RECENTLY our Close to Home page carried an account of the tribulations of Alan Fisk of Poolesville, whose local zoning authorities have barred him from keeping a pet sheep named Buttercup at his home. Mr. Fisk may not know it, or find it very consoling if he does, but he is part of a distinguished company of pet owners with zoning problems, some of them decidedly more offbeat than his.
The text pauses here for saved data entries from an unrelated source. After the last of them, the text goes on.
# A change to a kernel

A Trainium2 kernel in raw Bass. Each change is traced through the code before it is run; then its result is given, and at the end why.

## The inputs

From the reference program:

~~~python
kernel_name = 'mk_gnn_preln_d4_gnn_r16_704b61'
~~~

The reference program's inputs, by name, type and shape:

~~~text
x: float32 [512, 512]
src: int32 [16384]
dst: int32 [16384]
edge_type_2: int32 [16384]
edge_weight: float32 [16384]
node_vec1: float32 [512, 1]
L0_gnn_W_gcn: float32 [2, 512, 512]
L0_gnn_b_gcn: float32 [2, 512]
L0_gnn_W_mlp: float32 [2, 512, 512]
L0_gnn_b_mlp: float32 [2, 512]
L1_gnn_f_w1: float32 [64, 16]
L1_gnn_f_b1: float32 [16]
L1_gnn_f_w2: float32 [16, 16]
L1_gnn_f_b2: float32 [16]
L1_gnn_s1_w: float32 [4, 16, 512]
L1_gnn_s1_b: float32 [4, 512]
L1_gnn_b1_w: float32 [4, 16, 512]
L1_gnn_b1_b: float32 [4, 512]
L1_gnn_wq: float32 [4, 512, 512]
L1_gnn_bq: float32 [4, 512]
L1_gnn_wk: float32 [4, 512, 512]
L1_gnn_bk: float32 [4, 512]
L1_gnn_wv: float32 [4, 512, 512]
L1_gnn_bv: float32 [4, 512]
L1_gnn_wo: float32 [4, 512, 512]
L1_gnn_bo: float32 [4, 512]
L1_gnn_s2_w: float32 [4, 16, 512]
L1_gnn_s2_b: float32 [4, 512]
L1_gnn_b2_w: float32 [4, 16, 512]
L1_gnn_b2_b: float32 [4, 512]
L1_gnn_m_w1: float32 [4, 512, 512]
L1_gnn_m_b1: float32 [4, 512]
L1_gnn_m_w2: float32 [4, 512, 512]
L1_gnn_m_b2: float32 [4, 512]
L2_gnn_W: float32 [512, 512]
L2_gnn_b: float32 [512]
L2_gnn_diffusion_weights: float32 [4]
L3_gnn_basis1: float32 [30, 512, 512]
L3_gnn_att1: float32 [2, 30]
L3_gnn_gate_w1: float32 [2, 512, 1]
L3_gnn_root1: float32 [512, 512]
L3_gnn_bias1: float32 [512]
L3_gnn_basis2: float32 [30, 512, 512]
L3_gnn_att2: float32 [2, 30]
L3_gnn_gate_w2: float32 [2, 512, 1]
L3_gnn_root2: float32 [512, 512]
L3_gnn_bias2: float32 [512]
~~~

For instance, consider Patty Fairchild, a Californian who spent the summer fighting an eviction notice served by zoning authorities upon her 27-inch-high horse. This (truly) 27-inch-high horse named Ragtime runs around Mrs. Fairchild's back yard and curls up in her living room -- she says -- to watch television. The neighbors say Ragtime is a farm animal and can't be kept in a suburban tract home. Mrs. Fairchild retorts that Ragtime is smaller than some dogs, is clean, is quiet and is a pet. "She'll lose," sadly predicts Mary Culbertson of the American Miniature Horse Association, who had a similar problem herself a few years back. "People just can't get past the idea that it's a horse." Either that, or it just gives them the creeps.

It is not at all clear that enough people are getting the creeps with reference to this new boom in miniature-animal collecting, which encompasses, these days, not only horses and donkeys but also half-size rabbits, tiny chickens, pygmy goats and "Chinese water deer," which are around the size of a hefty cat. Only one problem with the deer, say experts. They don't grow antlers at that size. They grow fangs. Fangs? "I don't know why," says Mrs. Culbertson, of the horse association. "God did it, not me."
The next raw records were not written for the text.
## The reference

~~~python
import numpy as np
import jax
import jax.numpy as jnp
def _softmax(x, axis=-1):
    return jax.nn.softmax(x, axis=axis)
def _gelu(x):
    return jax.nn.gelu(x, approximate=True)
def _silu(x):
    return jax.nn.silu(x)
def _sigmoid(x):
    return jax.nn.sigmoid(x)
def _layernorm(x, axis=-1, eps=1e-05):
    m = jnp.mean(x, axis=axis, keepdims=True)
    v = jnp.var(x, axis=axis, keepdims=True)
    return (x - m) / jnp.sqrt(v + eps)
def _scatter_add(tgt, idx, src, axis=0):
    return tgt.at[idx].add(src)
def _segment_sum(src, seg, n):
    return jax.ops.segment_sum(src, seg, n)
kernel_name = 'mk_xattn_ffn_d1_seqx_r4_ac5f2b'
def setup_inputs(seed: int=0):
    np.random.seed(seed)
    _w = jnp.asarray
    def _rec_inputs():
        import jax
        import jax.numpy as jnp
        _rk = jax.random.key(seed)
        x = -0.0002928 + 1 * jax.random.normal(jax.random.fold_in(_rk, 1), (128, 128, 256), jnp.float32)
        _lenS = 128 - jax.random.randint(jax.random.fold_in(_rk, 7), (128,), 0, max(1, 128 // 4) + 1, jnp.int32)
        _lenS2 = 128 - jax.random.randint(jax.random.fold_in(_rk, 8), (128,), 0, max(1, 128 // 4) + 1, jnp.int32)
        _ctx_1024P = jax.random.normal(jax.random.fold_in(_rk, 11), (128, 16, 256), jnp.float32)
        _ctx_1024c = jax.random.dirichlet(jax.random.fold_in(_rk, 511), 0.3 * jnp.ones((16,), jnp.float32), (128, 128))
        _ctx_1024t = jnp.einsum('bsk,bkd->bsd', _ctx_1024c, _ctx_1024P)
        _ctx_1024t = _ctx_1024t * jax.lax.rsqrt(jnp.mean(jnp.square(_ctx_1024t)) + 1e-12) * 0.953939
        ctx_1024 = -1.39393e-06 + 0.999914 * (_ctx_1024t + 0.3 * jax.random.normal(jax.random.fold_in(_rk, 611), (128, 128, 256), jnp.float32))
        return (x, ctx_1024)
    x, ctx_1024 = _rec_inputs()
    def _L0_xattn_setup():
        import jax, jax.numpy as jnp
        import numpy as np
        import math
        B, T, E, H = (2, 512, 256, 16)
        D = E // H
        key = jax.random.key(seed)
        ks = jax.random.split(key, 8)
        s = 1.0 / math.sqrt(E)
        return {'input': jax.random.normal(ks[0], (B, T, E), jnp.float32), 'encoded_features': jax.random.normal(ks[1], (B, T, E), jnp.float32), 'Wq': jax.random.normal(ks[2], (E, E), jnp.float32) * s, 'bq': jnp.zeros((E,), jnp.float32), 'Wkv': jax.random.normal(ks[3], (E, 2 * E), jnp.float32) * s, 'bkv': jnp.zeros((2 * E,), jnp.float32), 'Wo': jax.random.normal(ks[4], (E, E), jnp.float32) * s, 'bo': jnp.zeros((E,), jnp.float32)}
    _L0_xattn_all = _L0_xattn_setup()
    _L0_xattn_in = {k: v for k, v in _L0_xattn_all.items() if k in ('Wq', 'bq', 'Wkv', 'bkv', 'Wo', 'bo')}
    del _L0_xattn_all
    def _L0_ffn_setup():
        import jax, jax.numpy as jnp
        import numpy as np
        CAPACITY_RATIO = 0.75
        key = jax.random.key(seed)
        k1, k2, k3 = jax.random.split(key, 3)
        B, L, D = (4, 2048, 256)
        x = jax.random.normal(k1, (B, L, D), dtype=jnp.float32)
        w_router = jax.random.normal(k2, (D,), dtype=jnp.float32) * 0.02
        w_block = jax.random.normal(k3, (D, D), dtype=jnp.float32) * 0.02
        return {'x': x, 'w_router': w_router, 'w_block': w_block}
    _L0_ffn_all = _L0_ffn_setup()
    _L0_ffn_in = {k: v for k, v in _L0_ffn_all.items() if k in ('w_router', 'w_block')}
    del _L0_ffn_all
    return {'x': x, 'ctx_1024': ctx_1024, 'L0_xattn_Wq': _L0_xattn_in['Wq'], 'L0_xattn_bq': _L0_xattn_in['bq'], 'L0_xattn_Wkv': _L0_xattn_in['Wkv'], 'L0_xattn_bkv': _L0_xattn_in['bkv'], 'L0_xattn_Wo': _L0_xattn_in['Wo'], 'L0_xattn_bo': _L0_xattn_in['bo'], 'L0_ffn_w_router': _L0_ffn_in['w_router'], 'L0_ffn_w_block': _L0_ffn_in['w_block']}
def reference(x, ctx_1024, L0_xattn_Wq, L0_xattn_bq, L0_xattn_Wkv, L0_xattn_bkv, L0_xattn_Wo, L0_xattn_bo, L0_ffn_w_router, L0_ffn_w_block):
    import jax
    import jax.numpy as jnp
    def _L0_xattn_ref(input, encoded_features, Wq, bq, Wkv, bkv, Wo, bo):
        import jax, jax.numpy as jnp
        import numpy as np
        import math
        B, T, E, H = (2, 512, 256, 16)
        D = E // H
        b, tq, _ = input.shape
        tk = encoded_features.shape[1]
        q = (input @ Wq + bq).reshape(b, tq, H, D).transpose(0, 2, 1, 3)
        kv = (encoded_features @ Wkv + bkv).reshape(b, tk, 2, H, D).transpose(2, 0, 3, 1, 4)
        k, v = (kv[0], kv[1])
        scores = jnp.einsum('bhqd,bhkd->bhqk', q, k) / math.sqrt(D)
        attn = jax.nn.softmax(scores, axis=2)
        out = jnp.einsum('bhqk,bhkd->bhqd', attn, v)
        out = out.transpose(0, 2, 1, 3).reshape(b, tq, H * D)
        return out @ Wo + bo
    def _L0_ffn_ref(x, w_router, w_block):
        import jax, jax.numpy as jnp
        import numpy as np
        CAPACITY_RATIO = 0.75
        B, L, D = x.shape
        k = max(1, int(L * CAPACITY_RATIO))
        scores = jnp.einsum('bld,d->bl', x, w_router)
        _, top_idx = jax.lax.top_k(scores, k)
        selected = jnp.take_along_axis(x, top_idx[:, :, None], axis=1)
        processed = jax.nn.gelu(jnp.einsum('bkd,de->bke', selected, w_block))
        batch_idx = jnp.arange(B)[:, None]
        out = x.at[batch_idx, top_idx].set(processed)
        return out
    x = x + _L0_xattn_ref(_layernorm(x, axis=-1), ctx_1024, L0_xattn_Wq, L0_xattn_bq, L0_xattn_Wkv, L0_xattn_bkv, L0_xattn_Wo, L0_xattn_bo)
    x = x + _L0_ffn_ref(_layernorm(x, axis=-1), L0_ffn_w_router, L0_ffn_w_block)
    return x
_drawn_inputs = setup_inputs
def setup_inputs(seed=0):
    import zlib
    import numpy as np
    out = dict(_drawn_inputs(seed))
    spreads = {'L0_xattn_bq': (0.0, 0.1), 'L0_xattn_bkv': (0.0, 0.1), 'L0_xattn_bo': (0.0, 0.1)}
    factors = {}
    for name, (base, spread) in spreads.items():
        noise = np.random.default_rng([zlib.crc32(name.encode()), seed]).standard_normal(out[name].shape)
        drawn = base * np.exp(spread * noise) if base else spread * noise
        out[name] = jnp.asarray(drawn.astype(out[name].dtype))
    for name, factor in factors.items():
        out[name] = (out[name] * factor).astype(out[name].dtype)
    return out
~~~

If down-breeding animals for kicks strikes you as a little decadent, you may prefer to think about the new Mexican "minicow," reported earlier this summer to be smaller than a large mastiff but capable of giving more than a gallon of milk a day. Full-size Brahmans weigh about six times that, and eat accordingly, but produce only half as much milk. Breeders predict a virtual agricultural revolution, especially in the Third World.

Amid all the excitement, we offer only one caution. What if someone down-breeding those little deer with fangs should inadvertently breed them back up, producing full-size fanged bucks? Didn't think of that, did they?